### Participants

Fifty 8-month-old infants (M = 8 m0d, SD = 12 d, 25 females) were recruited for the study from a database of volunteer families. Infants had to carry out at least 20 trials to be included in the analysis. Six infants failed to reach this threshold and were thus excluded from the analysis. One additional infant was excluded due to a MATLAB crash. The final sample consisted of 43 infants (M = 7 m29d, SD = 12 d, 24 females). Families received a book or 10 Euros for their participation. The local ethics review board approved the study (Ethical approval number: ECSW2017-3001-470), and the institutional review board guidelines were followed.

### Experimental design

The stimuli consisted of eight shapes (star, heart, trefoil, triangle, crescent, rhombus, octagon, and cross). The shapes were presented as cues and as targets within a frame (see Fig. 1). Vertical and horizontal lines divided the screen in four locations (the target locations), and a central circular area defined the cue location. Cues were looming in the center of the screen. Targets were rotating in one of the four locations around the center of the screen (see movie S1).

Infants were presented with 16 sequences of cue-target couplings. Each sequence was composed of 15 trials. Every trial consisted of a cue phase (1000 ms), an interstimulus interval (750 ms), a target phase (1500 ms), and an intertrial interval (750 ms). In the cue phase, a simple shape (e.g., a star) appeared in the middle of the screen.
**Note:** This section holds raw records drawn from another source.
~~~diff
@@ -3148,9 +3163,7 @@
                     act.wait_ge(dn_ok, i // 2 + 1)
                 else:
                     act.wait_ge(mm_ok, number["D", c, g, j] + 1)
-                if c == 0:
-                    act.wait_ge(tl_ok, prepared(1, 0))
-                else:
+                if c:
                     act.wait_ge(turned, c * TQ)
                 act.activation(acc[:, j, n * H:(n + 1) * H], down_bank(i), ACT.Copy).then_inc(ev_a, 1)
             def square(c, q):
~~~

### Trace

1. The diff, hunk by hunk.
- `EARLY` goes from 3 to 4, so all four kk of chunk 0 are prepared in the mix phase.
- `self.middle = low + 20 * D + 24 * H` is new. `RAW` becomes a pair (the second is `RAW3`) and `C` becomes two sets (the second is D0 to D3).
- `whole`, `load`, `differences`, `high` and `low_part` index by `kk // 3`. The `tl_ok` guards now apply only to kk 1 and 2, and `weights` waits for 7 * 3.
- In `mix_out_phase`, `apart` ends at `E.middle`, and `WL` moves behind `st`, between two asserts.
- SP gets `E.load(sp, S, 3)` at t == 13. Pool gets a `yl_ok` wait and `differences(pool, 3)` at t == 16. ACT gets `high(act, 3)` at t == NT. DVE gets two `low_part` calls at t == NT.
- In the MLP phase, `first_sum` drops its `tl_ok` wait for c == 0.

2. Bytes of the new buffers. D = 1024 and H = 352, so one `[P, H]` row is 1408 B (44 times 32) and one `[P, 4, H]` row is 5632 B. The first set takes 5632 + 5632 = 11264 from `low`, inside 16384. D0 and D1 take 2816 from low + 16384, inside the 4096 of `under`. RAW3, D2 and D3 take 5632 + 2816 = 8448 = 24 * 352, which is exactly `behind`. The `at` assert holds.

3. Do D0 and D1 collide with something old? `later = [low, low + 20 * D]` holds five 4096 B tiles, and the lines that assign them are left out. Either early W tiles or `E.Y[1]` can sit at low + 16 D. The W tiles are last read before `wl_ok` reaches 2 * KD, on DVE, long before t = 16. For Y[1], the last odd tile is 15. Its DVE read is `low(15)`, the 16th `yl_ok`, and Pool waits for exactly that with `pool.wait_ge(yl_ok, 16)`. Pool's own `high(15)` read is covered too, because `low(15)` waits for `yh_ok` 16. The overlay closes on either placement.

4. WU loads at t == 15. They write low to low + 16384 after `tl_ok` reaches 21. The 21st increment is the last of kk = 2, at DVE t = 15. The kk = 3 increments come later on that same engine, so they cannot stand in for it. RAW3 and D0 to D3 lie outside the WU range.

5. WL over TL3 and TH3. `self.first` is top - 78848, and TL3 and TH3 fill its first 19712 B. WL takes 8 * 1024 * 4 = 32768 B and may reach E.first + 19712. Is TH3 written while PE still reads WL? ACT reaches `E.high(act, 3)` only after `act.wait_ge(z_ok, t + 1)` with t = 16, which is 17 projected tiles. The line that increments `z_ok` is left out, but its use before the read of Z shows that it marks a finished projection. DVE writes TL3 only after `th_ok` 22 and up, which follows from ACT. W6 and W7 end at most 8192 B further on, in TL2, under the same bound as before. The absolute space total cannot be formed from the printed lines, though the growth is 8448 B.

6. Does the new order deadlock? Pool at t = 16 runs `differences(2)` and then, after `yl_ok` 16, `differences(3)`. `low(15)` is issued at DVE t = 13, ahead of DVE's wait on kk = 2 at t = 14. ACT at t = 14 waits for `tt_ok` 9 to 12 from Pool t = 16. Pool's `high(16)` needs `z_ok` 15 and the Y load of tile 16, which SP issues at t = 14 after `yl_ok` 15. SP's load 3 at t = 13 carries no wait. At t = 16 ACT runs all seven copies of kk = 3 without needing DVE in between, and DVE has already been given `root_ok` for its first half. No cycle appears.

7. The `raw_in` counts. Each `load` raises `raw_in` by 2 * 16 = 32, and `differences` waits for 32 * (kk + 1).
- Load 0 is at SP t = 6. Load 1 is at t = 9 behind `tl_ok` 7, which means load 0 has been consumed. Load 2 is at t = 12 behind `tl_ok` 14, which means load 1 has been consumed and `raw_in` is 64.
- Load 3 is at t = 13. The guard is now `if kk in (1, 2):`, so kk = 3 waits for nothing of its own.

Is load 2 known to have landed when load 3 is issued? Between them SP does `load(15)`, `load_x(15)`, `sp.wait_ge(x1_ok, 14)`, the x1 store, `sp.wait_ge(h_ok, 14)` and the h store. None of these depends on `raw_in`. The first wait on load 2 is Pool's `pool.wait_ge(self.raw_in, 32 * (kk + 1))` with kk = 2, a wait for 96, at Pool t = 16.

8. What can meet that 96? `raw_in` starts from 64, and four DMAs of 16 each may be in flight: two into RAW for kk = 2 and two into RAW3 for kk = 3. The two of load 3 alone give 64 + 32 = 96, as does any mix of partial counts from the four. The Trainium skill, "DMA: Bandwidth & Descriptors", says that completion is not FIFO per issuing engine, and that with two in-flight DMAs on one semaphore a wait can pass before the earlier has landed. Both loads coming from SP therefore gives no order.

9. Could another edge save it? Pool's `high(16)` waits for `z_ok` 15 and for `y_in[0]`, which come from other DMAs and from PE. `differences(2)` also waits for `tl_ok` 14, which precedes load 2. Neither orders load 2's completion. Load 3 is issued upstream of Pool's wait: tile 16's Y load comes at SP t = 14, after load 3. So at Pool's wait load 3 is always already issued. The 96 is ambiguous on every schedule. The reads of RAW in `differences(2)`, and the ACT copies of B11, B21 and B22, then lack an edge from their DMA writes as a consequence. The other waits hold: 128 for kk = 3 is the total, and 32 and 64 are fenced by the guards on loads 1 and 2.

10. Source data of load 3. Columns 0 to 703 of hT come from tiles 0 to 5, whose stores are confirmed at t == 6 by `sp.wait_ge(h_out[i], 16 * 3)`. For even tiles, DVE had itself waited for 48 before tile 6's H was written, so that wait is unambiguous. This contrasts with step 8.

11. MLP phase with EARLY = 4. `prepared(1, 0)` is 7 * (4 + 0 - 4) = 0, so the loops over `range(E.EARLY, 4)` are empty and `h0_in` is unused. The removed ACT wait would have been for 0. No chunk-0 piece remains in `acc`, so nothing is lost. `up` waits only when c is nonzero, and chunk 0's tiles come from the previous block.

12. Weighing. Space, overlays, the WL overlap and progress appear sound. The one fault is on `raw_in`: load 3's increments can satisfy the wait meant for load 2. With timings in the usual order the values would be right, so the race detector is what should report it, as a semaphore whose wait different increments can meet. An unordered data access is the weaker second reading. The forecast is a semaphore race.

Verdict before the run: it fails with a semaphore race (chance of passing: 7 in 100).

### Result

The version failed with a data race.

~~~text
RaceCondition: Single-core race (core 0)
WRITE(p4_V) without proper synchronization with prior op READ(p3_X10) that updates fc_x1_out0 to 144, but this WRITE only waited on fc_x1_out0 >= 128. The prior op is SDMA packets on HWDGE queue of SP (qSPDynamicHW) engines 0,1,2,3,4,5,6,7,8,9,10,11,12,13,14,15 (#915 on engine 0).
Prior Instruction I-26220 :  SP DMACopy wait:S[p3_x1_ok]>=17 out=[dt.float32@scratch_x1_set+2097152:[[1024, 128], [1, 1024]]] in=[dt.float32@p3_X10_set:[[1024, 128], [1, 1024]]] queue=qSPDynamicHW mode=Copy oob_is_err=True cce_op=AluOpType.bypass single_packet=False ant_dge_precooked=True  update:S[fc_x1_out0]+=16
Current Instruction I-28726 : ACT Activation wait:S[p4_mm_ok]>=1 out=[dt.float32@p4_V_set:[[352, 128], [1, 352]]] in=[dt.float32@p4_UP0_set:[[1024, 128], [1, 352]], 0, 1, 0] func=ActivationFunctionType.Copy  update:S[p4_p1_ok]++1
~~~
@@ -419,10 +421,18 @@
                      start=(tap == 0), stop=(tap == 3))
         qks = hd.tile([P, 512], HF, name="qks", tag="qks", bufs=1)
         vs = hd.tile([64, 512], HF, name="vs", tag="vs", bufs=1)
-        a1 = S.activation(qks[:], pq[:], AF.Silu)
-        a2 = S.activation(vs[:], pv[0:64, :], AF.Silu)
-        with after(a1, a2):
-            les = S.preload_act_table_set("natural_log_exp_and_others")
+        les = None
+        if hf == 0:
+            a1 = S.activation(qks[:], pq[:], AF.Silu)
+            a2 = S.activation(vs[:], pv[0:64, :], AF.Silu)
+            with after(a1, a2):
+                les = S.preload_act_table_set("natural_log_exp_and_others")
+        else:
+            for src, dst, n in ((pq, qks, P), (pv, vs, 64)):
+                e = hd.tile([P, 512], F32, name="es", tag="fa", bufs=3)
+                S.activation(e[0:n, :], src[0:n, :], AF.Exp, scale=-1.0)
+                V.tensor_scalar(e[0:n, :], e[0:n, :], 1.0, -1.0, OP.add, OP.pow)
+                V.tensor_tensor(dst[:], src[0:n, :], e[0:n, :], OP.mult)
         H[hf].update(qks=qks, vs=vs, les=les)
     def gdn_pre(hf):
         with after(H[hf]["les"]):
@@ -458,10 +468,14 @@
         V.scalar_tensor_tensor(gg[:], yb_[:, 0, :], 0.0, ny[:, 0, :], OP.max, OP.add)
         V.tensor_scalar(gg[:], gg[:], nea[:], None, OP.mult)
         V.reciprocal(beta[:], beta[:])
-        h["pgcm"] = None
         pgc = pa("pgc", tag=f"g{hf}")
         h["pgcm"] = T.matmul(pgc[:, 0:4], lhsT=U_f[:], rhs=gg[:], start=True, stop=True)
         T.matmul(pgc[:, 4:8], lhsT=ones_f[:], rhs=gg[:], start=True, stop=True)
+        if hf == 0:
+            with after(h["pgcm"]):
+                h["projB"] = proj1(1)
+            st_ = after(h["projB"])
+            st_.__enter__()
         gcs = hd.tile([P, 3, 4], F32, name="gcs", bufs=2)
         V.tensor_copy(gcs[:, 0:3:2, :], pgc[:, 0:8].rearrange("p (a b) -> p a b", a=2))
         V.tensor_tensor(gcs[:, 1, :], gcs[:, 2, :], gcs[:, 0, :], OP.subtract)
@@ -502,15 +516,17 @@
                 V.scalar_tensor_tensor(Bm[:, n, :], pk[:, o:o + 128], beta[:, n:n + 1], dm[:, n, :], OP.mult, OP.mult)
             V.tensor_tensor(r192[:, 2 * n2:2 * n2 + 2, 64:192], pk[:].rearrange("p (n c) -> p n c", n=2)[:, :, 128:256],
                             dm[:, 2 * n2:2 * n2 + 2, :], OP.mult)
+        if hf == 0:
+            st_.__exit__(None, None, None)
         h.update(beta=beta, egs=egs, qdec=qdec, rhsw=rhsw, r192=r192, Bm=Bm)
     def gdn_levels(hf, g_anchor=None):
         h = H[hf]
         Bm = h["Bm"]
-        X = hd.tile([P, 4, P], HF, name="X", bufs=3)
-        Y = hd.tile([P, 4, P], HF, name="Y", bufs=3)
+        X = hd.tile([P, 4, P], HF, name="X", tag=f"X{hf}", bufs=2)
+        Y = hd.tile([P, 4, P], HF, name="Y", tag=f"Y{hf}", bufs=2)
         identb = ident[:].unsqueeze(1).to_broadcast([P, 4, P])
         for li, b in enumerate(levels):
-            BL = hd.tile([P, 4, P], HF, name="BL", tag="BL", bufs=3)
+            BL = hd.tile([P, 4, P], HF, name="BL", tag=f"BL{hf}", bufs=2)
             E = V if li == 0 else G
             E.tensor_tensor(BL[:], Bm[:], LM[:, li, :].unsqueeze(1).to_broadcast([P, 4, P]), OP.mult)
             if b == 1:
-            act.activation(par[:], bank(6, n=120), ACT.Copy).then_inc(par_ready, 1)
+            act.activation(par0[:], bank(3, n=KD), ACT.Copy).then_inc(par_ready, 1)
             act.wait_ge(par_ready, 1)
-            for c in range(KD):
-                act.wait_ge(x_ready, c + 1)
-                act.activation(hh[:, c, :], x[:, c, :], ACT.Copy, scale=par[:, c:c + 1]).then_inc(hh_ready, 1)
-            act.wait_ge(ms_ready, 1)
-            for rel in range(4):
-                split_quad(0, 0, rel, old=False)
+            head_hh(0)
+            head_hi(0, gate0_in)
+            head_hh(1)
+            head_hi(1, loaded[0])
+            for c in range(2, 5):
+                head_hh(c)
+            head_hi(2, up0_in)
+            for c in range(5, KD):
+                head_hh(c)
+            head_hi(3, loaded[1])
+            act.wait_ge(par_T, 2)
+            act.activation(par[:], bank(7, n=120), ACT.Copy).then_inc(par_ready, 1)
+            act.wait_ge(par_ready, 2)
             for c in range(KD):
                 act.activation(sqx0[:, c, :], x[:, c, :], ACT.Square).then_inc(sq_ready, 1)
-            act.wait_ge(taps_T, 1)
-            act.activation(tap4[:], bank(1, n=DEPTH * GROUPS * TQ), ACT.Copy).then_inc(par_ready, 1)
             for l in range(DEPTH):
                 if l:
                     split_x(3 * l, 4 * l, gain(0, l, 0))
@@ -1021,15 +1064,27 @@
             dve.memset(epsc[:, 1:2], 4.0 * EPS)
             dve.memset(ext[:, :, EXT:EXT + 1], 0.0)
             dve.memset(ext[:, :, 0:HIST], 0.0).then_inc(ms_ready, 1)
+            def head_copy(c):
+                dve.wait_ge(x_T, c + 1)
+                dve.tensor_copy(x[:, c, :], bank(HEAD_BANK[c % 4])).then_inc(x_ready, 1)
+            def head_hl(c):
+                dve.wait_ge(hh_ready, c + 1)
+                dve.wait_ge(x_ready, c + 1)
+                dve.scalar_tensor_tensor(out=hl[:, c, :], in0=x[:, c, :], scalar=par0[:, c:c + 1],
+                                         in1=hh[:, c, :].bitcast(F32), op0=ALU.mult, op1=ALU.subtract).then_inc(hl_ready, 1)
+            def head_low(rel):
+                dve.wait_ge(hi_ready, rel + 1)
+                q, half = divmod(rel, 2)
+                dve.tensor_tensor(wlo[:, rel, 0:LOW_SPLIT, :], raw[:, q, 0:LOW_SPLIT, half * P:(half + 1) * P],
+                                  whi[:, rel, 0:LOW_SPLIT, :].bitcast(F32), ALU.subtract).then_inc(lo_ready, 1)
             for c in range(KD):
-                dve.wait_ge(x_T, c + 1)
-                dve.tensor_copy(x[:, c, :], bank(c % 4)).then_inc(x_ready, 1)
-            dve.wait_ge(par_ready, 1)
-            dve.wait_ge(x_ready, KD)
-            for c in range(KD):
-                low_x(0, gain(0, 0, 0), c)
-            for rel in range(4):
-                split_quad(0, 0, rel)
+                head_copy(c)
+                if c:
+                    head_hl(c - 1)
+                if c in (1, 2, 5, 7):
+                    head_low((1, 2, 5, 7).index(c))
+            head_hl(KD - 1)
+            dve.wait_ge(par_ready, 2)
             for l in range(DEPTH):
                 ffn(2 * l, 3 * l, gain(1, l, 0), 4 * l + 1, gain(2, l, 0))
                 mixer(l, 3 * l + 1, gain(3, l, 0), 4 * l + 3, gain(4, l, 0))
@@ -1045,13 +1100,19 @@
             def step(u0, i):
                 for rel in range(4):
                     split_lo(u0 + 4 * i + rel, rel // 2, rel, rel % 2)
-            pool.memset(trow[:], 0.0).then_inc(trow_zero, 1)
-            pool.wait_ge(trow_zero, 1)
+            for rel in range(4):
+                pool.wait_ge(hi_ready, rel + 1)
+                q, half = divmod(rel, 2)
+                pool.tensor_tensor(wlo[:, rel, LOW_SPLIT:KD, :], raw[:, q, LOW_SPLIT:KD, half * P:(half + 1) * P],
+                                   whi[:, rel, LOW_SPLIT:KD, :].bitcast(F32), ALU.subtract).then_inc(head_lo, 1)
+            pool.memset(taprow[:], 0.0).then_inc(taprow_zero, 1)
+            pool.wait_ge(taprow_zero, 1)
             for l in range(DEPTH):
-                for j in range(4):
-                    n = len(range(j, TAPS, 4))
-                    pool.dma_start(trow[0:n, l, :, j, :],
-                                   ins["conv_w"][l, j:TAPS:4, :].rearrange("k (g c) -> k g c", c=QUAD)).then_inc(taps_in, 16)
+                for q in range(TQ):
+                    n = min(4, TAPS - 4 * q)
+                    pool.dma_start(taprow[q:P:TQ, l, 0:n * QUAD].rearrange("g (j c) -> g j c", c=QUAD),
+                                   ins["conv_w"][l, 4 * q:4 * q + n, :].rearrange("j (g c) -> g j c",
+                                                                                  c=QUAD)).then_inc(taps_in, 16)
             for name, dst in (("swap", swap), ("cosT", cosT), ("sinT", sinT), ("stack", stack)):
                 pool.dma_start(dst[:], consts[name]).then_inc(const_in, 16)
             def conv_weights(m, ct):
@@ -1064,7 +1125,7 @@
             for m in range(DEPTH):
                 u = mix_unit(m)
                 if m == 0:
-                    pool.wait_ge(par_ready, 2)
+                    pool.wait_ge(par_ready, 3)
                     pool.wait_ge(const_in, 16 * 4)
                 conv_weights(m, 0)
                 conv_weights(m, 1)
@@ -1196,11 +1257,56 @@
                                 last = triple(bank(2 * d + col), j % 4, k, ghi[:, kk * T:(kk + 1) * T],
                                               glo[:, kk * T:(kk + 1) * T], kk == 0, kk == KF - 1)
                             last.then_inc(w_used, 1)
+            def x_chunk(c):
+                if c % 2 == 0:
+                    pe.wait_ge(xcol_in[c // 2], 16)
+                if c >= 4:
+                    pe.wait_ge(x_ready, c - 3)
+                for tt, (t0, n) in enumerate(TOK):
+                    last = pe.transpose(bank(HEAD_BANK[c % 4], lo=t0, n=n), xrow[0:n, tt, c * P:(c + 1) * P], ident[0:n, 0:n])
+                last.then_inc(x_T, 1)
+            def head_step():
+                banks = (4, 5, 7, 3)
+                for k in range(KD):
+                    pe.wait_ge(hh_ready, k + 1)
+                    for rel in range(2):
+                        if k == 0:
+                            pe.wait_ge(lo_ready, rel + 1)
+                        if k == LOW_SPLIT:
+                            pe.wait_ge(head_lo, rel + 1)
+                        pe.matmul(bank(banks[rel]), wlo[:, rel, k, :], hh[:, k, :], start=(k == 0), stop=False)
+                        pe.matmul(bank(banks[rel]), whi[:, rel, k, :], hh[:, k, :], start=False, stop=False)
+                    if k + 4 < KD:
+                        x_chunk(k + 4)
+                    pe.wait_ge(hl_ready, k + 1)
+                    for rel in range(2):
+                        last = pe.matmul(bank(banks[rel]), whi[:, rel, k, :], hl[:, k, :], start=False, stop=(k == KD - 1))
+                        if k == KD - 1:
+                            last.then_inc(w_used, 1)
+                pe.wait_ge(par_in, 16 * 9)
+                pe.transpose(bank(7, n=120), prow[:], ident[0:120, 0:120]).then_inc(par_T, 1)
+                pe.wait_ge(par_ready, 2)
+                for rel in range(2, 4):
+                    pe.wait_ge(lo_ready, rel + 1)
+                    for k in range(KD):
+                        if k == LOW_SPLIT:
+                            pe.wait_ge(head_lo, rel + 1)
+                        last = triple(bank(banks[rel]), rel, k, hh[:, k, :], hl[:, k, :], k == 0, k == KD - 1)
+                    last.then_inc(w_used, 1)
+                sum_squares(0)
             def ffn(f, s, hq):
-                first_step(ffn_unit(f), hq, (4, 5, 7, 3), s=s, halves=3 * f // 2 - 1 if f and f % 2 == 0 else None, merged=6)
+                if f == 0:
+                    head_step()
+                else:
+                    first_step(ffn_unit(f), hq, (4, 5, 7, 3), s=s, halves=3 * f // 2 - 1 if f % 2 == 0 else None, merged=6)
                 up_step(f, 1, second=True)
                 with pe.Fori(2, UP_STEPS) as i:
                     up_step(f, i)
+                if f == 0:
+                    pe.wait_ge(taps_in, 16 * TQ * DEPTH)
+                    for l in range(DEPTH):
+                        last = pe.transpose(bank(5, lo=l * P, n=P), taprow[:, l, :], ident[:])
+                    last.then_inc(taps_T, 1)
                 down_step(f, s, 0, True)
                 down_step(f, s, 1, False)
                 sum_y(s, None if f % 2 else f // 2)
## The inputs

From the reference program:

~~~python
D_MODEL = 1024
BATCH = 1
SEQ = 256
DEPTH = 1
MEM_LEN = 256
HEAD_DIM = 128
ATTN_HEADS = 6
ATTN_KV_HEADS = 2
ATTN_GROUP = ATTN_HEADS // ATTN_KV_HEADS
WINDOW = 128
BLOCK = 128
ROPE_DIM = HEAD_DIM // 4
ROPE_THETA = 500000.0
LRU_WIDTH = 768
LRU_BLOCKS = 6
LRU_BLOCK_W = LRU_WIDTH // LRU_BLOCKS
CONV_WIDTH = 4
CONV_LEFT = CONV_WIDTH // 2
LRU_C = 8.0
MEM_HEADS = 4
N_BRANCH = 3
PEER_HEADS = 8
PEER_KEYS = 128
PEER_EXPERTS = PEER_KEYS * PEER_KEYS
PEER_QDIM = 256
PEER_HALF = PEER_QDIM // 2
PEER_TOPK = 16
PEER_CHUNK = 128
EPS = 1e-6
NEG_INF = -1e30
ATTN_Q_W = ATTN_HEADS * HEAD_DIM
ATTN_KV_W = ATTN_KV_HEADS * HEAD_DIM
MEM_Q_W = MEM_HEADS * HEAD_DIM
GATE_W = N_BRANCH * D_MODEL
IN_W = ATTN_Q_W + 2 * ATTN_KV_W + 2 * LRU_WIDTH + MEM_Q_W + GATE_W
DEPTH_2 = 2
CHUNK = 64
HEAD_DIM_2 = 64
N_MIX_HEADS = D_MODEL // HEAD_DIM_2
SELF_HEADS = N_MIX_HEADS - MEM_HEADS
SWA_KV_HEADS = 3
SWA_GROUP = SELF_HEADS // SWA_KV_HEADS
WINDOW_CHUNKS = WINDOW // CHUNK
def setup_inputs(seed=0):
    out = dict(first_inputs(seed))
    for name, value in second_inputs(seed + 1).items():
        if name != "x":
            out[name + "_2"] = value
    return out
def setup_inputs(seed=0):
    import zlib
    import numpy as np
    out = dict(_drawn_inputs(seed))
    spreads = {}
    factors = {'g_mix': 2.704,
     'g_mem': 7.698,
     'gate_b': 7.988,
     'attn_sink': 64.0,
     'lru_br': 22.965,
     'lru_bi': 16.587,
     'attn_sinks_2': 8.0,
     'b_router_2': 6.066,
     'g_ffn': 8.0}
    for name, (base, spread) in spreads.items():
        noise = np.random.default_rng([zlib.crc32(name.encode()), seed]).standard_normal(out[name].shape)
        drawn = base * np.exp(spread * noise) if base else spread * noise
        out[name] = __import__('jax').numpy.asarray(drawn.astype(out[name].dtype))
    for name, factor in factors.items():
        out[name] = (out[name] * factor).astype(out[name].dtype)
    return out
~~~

In the target phase, the same shape appeared in one of four quadrants.

Every sequence consisted of one only type of shape (e.g., only stars). The shape location during the target phase was systematically manipulated. In four of the 16 sequences, the target appeared in the same location in 100% of the trials; in six sequences, the target appeared in one quadrant 80% of the times and the remaining 20% of the times its appearance was distributed over the other three locations; in the remaining six sequences, the target appeared in one quadrant 60% of the times and the remaining 40% of the times its appearance was distributed over the other three locations. Hence, the cue was always predictive of the target location, but its degree of predictability varied.

We created the sequences in MATLAB. First, 16 sequences were sampled pseudo-randomly, with the probabilities specified above as only constraint. Then, the sequences were concatenated. To check that the target location could be predicted only by relying on cue-target conditional probabilities, we fed the result of the sampling into a machine learning random forest classifier. If the classifier was able to reliably predict the target location with no information about the cue-target conditional probabilities (e.g., it successfully predicted the target location at trial N only based on target location at trial N-1), then the entire process was repeated and new sequences were sampled. The sequences obtained through this procedure were presented to all participants. The only element of the sequences that was pseudo-randomized across participants was the exact location of the target. For example, participants 1 and 2 would see the same deterministic sequence, but for participant 1, the target always appeared in the upper left corner, while for participant 2, the target always appeared in the bottom right corner. In this way, every participant was exposed to the same statistical regularities, but we were able to control for other biases (e.g., toward the left side of the screen), that might have influenced participants’ performance. Averaging across all trials of all sequences, each of the four target locations had the same probability of showing the target (25%).

Throughout the presentation of the stimuli, background music was played to increase overall attention toward the screen.

### Procedure

The study was conducted in a quiet room without daylight. Infants were seated in a baby seat placed on their caregiver’s lap, 60 to 65 cm from a 23″ monitor. Their looking behavior was recorded using a Tobii X300 eye-tracker (www.tobii.com). Infants’ behavior was monitored through an external video camera. Stimulus presentation and data collection were carried out using MATLAB Psychtoolbox. For every infant, the eye-tracker was calibrated with a five-point calibration sequence. If more than two points were not accurately calibrated, the calibration was repeated for a maximum of three times.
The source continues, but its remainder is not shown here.